Having experienced the racism that surrounded World War II on all sides of the conflict, Sensei welcomed a wide diversity of people to experience chanoyu.It was a demonstration of her understanding of another tea maxim: wa kei sei jaku, harmony, respect, purity and tranquility. “My dream is always to make people feel relaxed and happy,” Sensei said.
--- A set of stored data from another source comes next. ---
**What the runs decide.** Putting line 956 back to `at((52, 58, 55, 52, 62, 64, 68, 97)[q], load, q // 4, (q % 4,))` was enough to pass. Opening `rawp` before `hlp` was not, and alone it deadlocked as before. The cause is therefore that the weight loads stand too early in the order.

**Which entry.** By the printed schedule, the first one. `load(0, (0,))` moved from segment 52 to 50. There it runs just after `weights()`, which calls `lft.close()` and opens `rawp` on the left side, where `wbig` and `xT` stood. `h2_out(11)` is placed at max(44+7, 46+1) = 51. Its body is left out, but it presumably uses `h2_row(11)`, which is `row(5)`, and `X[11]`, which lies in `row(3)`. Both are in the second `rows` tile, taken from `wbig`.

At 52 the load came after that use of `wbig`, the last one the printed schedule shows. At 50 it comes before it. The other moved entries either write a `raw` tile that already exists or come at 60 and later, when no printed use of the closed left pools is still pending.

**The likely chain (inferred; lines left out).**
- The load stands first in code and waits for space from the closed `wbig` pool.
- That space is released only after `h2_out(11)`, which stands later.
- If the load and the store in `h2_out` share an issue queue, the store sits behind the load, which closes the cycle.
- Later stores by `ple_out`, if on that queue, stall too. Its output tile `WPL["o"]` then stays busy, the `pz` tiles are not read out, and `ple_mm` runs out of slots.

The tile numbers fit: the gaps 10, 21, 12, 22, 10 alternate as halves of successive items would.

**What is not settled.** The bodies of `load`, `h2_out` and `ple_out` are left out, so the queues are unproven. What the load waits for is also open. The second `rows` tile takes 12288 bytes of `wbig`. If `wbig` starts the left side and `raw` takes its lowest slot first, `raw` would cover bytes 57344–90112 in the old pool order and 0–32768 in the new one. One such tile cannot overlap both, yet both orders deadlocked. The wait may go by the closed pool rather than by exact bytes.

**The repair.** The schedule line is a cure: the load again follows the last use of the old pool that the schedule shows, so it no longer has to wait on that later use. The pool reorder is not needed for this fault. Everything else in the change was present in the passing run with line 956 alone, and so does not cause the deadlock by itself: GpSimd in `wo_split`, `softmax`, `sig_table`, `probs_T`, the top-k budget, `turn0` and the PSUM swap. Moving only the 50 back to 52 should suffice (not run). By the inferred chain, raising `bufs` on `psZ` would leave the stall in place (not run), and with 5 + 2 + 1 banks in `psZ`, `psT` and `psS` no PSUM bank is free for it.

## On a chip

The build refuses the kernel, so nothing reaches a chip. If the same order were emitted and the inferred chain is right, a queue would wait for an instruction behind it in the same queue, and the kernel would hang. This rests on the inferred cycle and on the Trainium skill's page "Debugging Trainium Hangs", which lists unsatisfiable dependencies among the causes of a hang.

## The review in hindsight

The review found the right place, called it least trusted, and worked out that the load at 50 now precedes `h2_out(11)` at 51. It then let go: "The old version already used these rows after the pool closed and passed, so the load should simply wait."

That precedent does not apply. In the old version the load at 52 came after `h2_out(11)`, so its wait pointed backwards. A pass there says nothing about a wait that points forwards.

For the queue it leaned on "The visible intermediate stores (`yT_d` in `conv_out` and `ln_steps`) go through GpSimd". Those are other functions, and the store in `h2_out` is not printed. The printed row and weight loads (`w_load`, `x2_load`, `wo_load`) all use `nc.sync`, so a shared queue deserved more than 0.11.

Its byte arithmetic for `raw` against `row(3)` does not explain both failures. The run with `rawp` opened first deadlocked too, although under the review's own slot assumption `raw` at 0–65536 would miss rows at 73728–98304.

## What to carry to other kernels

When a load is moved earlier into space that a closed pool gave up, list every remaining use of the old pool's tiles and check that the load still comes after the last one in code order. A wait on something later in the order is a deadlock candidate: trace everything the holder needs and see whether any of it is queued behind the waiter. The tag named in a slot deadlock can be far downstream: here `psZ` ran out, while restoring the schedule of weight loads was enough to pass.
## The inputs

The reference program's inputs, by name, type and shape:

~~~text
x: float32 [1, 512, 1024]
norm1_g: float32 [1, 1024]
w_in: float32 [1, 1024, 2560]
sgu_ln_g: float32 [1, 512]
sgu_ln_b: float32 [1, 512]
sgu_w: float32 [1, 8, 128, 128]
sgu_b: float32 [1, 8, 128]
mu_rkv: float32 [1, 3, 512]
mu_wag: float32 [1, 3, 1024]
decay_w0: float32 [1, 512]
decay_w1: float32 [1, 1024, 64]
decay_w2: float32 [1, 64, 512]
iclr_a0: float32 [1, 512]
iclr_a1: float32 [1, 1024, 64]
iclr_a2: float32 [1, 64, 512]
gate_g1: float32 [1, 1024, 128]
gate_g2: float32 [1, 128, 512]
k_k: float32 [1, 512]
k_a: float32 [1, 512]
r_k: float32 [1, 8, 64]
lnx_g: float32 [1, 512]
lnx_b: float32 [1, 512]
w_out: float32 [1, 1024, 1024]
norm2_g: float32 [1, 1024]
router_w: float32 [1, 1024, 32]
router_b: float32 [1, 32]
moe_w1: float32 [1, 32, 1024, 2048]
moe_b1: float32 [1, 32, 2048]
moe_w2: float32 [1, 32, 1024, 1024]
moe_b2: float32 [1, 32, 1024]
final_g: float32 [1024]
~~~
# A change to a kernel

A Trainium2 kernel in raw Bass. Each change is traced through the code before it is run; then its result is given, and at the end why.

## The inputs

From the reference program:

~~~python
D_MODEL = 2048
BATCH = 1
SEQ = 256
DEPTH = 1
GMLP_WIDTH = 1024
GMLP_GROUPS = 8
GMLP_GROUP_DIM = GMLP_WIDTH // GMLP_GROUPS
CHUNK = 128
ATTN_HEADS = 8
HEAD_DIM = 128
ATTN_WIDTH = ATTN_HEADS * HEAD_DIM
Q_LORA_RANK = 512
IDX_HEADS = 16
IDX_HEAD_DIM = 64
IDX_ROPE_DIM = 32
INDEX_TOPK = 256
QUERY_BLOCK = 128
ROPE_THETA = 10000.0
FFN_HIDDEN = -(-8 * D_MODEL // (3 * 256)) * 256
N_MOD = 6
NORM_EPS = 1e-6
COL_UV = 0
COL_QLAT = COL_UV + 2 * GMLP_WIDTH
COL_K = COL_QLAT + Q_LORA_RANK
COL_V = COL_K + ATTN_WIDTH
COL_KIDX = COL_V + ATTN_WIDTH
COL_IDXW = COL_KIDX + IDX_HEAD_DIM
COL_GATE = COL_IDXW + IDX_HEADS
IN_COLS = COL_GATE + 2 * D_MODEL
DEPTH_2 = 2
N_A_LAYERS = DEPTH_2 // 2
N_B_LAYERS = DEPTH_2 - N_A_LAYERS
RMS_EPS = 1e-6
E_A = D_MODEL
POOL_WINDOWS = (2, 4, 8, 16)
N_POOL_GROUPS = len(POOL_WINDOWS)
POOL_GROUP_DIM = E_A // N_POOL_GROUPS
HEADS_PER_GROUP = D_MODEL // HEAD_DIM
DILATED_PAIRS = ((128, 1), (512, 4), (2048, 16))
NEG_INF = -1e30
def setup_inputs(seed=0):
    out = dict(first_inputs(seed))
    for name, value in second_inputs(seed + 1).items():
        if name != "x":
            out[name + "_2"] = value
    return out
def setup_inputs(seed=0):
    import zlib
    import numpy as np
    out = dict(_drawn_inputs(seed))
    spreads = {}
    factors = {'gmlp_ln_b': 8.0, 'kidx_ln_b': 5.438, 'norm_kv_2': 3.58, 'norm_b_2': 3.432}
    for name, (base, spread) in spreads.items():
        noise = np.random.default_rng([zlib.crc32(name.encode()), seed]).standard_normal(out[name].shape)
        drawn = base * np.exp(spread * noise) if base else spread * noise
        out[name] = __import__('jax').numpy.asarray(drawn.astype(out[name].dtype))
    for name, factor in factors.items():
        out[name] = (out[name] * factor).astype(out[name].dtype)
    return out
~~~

Practice of the ‘Broken Heart’
I will miss my Dear Teacher of course! But I believe that my practice, as nurtured since 1985 by Matsumoto Sensei, is truly a Way of life that is firmly imbedded in my soul. Like Zen poets, the Jewish sage Rabbi Nachman of Bratslav (1772-1810) suggested that we must practice, even with a “broken heart”. 



Wednesday, April 17, 2019

So What?!

Like much of the social-cultural practices encountered by me during my first of 30 years practicing chanoyu with a traditional master teacher, it was many years before I realized why so many of the tea folk in our shibu had similar first names, those beginning with So ... They were listed in the front of the directory, alpha by last name, followed by other folks, alpha by last name. Since it was one of many, many questions I might have asked of those who seemed more entrenched in the way, I gave it up as a priority.

When it appeared that a chamei, professional name indicating a level of accomplishment (or endurance), would be mine, one evening in okeiko, something like the following transpired:

Sensei: I wonder what you tea name gonna be.

Me: I’d love to be So Nu, Sensei.

Sensei: Iemoto will pick it.

Me: Sensei … is there any way that I can be So Nu (putting down chashakuscoop, holding hands like two juggling balls in the air just went up as two coming down, eyebrows in an ironic uplift). EEdish-go, sensei … So Nu?!

Sensei: So Chi, So Do …?

Me: It could mean that I’m still a baby after 30 years sitting seizaand still only a beginner … or would that be presumptuous, like Suzuku’s Beginner’s Mind. If only, Sensei …

Sensei: So I, like Do I Chi? (The way a Japanese person would say Deutsch, as in the land of Germany.)

Me: It’d be OK if it were So La … like Do, Rei, Me … Fa … Da … Da …Ti … Do!